Value | Percentage | |
---|---|---|
Total # of pairs | 7500199 | 100.0 |
Boy/Boy | 0 | 0.0 |
Boy/Girl | 2500052 | 33.3 |
Girl/Boy | 2498567 | 33.3 |
Girl/Girl | 2501580 | 33.4 |
At least one Boy | 4998619 | 66.6 |
At least one Girl | 7500199 | 100.0 |
Yes, that's what would be expected by dropping a quarter of all pairings.
Value | Percentage | |
---|---|---|
Total # of pairs | 7500199 | 100.0 |
Disclosed First Kid | 3750492 | 50.0 |
Disclosed Second Kid | 3749707 | 50.0 |
Disclosed Girl | 5002113 | 66.7 |
Disclosed Boy | 2498086 | 33.3 |
Value | Percentage | |
---|---|---|
Disclosed Girl | 5002113 | 100.0 |
First kid | 2500888 | 50.0 |
Second kid | 2501225 | 50.0 |
Disclosed Girl, other girl | 2501580 | 50.0 |
First kid | 1250803 | 25.0 |
Second kid | 1250777 | 25.0 |
Disclosed Girl, other boy | 2500533 | 50.0 |
First kid | 1250085 | 25.0 |
Second kid | 1250777 | 25.0 |
Disclosed Girl, pick girl, correct | 2501580 | 50.0 |
First kid | 1250803 | 25.0 |
Second kid | 1250777 | 25.0 |
Disclosed Girl, pick girl, wrong | 2500533 | 50.0 |
First kid | 1250085 | 25.0 |
Second kid | 1250448 | 25.0 |
Disclosed Girl, pick boy, correct | 2500533 | 50.0 |
First kid | 1250085 | 25.0 |
Second kid | 1250448 | 25.0 |
Disclosed Girl, pick boy, wrong | 2501580 | 50.0 |
First kid | 1250803 | 25.0 |
Second kid | 1250777 | 25.0 |
And it's still 50/50! Am I missing anything else?
Okay, re-read even more comments and looking closer at the original problem statment:
Let's say, hypothetically speaking, you met someone who told you they had two children, and one of them is a girl. What are the odds that person has a boy and a girl?

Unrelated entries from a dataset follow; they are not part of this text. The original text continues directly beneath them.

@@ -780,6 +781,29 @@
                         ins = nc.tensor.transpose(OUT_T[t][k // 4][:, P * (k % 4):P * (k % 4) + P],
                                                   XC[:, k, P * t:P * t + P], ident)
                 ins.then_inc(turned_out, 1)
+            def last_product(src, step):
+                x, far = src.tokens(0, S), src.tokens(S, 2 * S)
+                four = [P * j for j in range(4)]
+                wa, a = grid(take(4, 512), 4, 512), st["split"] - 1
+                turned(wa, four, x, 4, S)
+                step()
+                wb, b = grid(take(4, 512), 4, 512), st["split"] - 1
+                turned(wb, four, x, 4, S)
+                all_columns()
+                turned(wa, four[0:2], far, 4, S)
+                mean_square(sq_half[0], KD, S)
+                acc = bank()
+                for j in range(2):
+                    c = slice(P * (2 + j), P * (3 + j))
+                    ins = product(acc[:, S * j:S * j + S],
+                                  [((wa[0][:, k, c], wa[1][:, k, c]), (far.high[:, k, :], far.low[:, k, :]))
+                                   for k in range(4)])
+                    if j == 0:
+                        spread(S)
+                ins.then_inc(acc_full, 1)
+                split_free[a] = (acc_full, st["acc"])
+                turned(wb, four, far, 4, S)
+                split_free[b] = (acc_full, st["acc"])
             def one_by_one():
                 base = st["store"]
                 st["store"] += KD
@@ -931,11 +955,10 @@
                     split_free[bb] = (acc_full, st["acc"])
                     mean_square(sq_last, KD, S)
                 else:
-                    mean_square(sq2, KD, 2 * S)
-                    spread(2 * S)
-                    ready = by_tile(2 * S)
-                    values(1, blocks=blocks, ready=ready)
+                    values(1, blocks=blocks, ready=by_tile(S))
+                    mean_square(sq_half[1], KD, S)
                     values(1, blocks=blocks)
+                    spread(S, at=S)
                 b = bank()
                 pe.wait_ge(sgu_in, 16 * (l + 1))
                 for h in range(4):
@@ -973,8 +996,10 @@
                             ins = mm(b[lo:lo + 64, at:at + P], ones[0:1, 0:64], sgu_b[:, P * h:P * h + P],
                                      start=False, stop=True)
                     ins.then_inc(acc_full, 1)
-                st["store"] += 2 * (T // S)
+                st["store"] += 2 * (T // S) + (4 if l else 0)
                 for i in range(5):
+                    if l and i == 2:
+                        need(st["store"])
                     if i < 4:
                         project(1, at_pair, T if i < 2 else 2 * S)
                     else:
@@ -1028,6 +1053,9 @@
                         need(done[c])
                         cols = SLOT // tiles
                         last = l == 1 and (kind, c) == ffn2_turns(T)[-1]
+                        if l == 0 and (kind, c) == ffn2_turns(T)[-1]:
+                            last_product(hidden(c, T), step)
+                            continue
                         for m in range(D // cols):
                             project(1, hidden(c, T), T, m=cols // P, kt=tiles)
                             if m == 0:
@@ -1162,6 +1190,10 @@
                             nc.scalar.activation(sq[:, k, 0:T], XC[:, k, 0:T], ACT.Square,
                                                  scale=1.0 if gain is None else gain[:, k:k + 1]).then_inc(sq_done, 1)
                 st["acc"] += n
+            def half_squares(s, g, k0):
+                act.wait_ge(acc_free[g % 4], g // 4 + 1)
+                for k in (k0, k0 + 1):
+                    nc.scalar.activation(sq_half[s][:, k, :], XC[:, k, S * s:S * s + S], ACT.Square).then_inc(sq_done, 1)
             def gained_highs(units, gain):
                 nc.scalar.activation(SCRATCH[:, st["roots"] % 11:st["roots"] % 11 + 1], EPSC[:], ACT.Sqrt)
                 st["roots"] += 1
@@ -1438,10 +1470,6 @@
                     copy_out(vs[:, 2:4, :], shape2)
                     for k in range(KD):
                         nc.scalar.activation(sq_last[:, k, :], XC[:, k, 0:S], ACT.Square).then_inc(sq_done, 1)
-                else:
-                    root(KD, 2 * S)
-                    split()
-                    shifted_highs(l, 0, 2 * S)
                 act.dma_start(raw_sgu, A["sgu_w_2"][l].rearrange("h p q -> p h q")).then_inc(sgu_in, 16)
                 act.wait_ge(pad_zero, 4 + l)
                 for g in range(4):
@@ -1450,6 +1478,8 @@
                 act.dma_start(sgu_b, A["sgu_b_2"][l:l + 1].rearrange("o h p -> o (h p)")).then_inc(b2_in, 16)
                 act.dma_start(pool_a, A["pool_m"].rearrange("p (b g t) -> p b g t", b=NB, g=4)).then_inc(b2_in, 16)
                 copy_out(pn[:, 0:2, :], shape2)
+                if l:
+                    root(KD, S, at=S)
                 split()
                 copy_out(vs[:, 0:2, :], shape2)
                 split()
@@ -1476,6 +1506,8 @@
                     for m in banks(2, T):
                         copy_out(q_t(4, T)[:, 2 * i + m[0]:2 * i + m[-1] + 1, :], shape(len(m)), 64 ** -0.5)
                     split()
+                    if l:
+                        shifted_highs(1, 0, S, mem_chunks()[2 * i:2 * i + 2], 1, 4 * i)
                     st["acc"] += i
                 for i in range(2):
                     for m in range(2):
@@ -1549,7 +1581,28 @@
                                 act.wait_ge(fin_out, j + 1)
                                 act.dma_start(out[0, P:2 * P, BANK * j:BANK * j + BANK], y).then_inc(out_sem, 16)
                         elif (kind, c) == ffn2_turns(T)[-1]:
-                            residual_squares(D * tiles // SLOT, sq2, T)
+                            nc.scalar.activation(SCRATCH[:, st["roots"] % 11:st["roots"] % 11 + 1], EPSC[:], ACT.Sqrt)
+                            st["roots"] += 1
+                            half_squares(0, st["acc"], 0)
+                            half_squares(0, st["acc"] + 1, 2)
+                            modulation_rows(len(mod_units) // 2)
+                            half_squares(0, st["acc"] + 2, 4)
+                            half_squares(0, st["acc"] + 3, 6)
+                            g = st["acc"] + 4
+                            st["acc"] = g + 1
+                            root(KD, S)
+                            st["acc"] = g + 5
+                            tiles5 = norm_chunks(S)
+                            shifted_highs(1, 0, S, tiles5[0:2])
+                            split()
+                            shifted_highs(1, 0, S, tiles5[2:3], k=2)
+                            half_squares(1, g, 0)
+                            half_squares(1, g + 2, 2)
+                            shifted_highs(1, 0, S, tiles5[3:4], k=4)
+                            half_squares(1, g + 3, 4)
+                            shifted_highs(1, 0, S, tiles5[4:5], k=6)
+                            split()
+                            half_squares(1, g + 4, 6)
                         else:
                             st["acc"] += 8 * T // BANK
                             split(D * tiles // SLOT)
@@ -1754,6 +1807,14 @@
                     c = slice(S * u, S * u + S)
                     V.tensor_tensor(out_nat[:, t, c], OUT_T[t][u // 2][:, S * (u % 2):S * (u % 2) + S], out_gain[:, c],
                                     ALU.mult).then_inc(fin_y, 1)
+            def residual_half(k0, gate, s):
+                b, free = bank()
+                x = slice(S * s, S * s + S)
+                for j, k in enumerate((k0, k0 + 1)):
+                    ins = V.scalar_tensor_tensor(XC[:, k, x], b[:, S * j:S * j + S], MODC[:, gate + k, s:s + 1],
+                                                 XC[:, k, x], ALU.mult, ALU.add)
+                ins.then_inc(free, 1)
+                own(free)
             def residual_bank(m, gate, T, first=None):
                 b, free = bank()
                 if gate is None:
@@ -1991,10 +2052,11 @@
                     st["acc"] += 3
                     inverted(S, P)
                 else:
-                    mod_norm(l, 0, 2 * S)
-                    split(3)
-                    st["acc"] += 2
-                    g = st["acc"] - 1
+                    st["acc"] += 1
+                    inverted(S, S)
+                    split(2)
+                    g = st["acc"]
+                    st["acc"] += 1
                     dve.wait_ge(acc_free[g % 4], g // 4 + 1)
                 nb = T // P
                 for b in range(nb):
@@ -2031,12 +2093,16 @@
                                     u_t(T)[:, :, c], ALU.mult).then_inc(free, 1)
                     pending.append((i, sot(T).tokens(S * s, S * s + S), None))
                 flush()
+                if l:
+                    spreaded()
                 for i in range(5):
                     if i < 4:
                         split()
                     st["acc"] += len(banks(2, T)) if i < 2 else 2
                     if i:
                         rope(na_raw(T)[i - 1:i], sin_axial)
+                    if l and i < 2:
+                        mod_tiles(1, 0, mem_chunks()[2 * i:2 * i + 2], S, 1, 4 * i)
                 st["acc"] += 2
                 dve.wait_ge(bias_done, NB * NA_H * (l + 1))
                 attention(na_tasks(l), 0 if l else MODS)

Coding Horror: The Problem of the Unfinished Game
Oh, there's an unstated assumption going on—namely, what gender the hypothetically speaking parent will reveal! So far, I've had the hypothetically speaking parent disclosing a randomly picked child (first or second), which could be either a girl or a boy. Add some more lines to force the child to be disclosed as a girl (if there is a girl) and …
Value | Percentage | |
---|---|---|
Disclosed Girl | 7500174 | 100.0 |
First kid | 4999692 | 66.7 |
Second kid | 2500482 | 33.3 |
Disclosed Girl, other girl | 2501019 | 33.3 |
First kid | 2501019 | 33.3 |
Second kid | 0 | 0.0 |
Disclosed Girl, other boy | 4999155 | 66.7 |
First kid | 2498673 | 33.3 |
Second kid | 0 | 0.0 |
Disclosed Girl, pick girl, correct | 2501019 | 33.3 |
First kid | 2501019 | 33.3 |
Second kid | 0 | 0.0 |
Disclosed Girl, pick girl, wrong | 4999155 | 66.7 |
First kid | 2498673 | 33.3 |
Second kid | 2500482 | 33.3 |
Disclosed Girl, pick boy, correct | 4999155 | 66.7 |
First kid | 2498673 | 33.3 |
Second kid | 2500482 | 33.3 |
Disclosed Girl, pick boy, wrong | 2501019 | 33.3 |
First kid | 2501019 | 33.3 |
Second kid | 0 | 0.0 |
That's what I'm looking for! That's the unstated assumption being made by the 2/3 camp! And my original summation of the whole problem: “The odds are 1/2, except, of course, when it's 2/3,” is correct (so to speak).
Sheesh!
So, I suck at statistics, and statistical word problems are hard to write properly.
And now I can put this problem to rest.